重要なのは「予測」と「準備」

病院薬剤師として活動をスタート

看護師だった母の勧めもあり、病院薬剤師という道を選んだ二十軒栄亮さん。病院では、患者の服薬指導や持参薬の管理など、病棟業務を行う一方、救急医療やクリニカルパス管理、化学療法、緩和ケアなどさまざまなチーム医療に携わってきたといいます。

「化学療法に関する業務を多く行っていたことから、自然と緩和ケアに携わるようになり、さまざまな薬学的アプローチを行ってきました。緩和ケアの対象者はがんの患者さんのみならず、さまざまな疾患の終末期、特に症状の強い方の対応が多かったと思います。病院のほうが安心できるという患者さんもいらっしゃいますが、やはり『自宅に帰りたい』とおっしゃる方は大勢います。ただ、その当時は在宅で使用できる麻薬も限られており、また『麻薬を使用する』ということに医療者自身が慣れていないことも多く、何より在宅緩和医療に対応できる薬局がありませんでした。こうした現実に課題意識を感じており、地域の医療関係者の方々とさまざまな角度から話し合いや情報共有を行ってきましたが、状況は大きくは変わりませんでした。そこで、知人の勧めもあり『それなら自分でやってみよう』と思ったのが、薬局立ち上げの大きなきっかけです」と話す二十軒さん。

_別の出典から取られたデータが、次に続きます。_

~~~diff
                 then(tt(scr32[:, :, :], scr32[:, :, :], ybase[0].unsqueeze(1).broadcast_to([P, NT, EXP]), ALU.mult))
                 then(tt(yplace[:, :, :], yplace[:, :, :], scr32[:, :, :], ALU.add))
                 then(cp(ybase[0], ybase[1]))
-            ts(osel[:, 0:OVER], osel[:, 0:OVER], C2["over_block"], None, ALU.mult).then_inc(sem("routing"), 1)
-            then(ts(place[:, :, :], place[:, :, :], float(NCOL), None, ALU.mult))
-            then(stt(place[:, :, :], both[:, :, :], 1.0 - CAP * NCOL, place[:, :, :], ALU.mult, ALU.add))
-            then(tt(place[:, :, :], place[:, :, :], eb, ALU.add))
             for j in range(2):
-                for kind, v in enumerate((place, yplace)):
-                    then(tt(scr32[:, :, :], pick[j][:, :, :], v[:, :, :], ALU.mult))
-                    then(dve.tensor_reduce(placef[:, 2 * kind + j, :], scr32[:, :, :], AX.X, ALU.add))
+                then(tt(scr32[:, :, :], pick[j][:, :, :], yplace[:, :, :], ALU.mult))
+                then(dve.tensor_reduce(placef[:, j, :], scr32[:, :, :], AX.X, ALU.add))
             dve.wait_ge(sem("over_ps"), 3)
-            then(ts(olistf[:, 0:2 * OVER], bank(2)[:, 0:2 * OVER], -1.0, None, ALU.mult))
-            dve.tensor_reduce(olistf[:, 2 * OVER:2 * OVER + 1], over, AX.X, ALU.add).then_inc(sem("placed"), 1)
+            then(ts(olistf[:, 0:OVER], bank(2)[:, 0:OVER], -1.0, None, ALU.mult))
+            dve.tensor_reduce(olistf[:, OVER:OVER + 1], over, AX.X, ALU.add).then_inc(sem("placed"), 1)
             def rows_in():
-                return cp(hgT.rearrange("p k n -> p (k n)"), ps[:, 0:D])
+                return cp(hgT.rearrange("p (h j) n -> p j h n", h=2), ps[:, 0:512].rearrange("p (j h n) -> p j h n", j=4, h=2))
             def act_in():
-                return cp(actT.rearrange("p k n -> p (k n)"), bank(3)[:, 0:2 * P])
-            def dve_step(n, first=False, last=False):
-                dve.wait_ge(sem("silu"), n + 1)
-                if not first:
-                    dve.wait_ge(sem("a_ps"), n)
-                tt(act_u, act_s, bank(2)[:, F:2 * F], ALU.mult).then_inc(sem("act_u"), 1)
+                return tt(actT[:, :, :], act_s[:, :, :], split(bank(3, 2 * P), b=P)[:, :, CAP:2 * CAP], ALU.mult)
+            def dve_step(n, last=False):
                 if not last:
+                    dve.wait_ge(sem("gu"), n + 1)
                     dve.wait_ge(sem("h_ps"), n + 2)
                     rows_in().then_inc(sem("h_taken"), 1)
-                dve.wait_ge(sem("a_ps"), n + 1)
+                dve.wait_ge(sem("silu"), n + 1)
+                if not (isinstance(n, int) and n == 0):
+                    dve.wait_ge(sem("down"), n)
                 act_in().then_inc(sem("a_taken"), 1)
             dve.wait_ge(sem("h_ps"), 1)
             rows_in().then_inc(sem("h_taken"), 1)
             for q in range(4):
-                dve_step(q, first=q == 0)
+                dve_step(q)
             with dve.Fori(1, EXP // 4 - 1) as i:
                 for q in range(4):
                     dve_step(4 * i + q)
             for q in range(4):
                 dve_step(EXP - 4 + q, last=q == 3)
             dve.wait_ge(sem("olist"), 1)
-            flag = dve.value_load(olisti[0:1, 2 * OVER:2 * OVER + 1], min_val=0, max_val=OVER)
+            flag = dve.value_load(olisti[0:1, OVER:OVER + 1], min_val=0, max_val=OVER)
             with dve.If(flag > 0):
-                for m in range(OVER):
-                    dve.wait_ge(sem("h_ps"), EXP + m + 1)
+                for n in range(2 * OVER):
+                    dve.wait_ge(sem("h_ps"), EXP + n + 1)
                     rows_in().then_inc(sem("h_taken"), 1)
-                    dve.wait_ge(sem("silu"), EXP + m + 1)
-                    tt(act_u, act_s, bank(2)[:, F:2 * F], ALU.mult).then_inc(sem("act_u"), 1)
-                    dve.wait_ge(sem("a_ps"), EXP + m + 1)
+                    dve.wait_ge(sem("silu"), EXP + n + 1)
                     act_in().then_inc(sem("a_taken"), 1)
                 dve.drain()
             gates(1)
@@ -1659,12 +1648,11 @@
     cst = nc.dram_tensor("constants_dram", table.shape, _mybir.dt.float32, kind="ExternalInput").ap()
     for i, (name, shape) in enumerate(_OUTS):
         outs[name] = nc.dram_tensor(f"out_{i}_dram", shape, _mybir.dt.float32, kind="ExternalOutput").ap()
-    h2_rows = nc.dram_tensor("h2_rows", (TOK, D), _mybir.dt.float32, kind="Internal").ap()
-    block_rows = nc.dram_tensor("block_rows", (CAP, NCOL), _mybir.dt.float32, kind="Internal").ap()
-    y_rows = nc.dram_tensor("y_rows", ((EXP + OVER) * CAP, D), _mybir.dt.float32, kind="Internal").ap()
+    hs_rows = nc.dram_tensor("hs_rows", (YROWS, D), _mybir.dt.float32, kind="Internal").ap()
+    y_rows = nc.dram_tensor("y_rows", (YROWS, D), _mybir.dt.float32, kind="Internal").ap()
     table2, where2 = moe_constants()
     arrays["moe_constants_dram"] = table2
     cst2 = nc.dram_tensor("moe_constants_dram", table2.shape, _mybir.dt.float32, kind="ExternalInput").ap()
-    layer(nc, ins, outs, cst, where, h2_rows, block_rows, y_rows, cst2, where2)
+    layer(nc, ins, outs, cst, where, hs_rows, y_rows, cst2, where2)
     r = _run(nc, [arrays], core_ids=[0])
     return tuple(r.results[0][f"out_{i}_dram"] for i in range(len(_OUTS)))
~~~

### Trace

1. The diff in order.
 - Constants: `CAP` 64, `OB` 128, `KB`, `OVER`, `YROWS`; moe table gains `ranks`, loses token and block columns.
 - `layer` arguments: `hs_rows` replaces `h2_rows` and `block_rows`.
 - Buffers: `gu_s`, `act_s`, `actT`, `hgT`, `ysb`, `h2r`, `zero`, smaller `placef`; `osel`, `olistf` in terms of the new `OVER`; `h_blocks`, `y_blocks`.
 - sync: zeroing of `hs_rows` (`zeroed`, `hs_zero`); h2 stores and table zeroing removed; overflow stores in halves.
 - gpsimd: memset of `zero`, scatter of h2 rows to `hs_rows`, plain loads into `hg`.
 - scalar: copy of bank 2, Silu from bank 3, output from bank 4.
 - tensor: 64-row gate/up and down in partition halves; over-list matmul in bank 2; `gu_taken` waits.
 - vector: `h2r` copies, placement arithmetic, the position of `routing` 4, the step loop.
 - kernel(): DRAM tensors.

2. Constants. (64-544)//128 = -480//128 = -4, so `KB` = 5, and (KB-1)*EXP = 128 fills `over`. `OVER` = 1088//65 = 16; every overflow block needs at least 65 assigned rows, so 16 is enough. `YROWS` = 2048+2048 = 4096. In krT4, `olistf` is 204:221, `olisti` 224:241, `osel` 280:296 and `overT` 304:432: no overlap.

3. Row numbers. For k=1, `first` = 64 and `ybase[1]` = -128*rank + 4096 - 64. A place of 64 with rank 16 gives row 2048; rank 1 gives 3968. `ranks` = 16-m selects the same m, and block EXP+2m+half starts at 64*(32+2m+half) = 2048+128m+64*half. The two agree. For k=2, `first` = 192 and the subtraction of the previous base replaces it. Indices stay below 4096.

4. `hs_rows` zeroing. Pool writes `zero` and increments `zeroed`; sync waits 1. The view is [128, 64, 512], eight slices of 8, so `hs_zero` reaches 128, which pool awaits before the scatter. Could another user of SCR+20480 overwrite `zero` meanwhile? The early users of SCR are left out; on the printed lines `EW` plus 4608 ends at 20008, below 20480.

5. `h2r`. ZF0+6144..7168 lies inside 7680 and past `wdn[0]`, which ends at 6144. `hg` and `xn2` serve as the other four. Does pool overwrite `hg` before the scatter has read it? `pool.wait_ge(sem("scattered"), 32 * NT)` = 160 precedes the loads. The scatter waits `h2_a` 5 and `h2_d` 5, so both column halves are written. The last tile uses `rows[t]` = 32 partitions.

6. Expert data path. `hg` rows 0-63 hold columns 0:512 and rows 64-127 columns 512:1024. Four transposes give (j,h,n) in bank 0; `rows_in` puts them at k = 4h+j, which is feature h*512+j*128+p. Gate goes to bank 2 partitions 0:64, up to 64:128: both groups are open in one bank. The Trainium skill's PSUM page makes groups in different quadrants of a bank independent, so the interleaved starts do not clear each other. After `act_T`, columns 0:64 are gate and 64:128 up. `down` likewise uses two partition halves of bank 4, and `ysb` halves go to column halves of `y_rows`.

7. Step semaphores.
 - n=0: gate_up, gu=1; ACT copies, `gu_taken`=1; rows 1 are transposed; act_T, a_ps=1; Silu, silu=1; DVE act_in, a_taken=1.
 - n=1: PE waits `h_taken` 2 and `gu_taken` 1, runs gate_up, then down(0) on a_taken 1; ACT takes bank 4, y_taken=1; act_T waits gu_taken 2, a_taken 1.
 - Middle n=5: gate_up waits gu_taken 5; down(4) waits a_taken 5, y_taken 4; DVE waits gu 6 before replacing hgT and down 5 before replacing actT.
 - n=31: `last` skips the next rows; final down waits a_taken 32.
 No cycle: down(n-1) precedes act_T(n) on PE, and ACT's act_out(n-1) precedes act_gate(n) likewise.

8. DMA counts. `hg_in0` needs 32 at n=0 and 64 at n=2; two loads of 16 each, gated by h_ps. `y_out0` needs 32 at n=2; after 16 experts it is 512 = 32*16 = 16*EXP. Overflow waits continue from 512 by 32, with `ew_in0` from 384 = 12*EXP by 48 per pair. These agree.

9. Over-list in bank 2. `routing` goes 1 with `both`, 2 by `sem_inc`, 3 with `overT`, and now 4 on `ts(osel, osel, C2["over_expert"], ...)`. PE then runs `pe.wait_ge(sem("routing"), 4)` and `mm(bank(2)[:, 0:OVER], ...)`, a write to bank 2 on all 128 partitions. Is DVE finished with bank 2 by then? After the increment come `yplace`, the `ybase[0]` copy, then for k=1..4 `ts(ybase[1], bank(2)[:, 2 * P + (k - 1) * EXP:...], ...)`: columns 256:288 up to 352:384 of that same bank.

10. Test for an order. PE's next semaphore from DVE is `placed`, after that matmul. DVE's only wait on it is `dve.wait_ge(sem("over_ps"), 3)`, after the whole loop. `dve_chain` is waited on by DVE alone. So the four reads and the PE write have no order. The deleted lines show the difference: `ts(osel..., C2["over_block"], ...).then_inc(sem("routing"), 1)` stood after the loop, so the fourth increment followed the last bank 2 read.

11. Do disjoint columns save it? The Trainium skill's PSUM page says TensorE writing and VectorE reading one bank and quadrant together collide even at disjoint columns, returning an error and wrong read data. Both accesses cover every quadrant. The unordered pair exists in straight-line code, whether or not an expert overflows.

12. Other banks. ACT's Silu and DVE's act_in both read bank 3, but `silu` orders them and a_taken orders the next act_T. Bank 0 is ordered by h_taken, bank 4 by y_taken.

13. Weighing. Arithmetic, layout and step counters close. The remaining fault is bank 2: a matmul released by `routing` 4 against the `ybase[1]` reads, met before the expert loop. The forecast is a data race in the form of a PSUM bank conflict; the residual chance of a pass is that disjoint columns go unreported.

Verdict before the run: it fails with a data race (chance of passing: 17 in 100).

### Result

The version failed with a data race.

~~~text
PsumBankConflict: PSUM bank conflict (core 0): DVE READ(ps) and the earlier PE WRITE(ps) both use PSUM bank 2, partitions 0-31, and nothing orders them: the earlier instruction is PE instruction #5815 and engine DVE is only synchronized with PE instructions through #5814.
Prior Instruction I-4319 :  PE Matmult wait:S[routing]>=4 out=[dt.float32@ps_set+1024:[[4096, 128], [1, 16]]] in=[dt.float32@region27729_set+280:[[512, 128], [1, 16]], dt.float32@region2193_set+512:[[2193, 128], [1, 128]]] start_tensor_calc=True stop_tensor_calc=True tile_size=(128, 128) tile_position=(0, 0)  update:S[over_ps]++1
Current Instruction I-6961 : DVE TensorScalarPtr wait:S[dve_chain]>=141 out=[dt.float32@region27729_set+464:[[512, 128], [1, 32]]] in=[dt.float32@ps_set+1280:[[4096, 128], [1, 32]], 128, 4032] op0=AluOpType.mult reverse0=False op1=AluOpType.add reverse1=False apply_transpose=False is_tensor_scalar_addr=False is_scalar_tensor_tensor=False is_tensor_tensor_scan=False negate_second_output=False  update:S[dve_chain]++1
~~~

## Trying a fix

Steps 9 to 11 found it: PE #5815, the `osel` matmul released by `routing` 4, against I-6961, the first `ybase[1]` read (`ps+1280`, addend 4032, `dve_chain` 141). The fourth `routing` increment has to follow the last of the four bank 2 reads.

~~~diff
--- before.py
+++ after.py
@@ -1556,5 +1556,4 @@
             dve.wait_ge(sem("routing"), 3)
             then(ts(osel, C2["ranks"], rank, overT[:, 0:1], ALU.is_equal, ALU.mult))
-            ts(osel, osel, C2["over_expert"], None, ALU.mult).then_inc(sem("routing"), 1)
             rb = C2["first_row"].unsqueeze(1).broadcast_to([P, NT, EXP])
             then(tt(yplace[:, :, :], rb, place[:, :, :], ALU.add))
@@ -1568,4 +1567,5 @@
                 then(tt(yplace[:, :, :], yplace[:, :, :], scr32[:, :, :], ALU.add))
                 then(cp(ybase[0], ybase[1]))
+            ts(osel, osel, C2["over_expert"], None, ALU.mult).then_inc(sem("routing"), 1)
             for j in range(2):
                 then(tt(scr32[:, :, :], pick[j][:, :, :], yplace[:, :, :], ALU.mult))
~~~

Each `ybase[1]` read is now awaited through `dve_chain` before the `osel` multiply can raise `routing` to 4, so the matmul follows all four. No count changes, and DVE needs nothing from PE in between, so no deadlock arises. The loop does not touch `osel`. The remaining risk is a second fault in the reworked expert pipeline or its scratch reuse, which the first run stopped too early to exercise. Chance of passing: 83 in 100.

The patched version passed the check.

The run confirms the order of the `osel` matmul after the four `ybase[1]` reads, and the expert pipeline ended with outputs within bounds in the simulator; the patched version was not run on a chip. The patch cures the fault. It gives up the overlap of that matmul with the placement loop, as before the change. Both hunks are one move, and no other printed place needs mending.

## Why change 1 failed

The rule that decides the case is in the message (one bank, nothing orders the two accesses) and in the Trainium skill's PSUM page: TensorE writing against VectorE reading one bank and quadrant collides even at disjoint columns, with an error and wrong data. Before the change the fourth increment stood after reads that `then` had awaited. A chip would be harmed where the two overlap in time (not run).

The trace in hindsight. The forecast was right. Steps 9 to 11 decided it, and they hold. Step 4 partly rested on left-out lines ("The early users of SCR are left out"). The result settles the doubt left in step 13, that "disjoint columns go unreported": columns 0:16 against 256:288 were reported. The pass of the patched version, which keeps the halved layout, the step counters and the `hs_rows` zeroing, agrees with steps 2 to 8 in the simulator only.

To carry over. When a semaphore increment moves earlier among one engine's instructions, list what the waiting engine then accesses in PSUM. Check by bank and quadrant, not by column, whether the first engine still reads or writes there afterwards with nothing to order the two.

2019年に大和郡山市でさなえ薬局を開局。その後、在宅医療のニーズ増加に伴い、天理市に2店舗目を開局しました。
二十軒さんは、自身が病院薬剤師として活動していたエリアとは全く異なる場所で開局したため、文字通りゼロからのスタートだったそうです。

「頼れる人もいなかったので、とにかく地道に営業し続けました。知り合った医師にまた別の医師を紹介いただくなどひたすら営業活動と信頼獲得のための実績づくりを行う毎日で、それは本当に大変でした」と話します。その活動が功を奏し、現在では約80名の患者さんに対し、月に250件ほどの訪問を実施しているそうです。
意識しているのは「単なる薬の配達屋にならないこと」で、患者としっかりとしたコミュニケーションを取り、普段と違うところがないか注意深く観察することを重視しているといいます。
「病院では、カルテを見れば患者さんの情報が分かりますが、在宅医療ではそれは容易ではありません。そのため、自ら動き、積極的に患者さんの情報を取りにいく姿勢がとても重要になります。そうしていれば、今後起こりうる状況変化の『予測』ができ『準備』ができます。常日頃から十分なモニタリングを行っていれば、さまざまな変化にもしっかりと対応できると考えています」と二十軒先生は話してくれました。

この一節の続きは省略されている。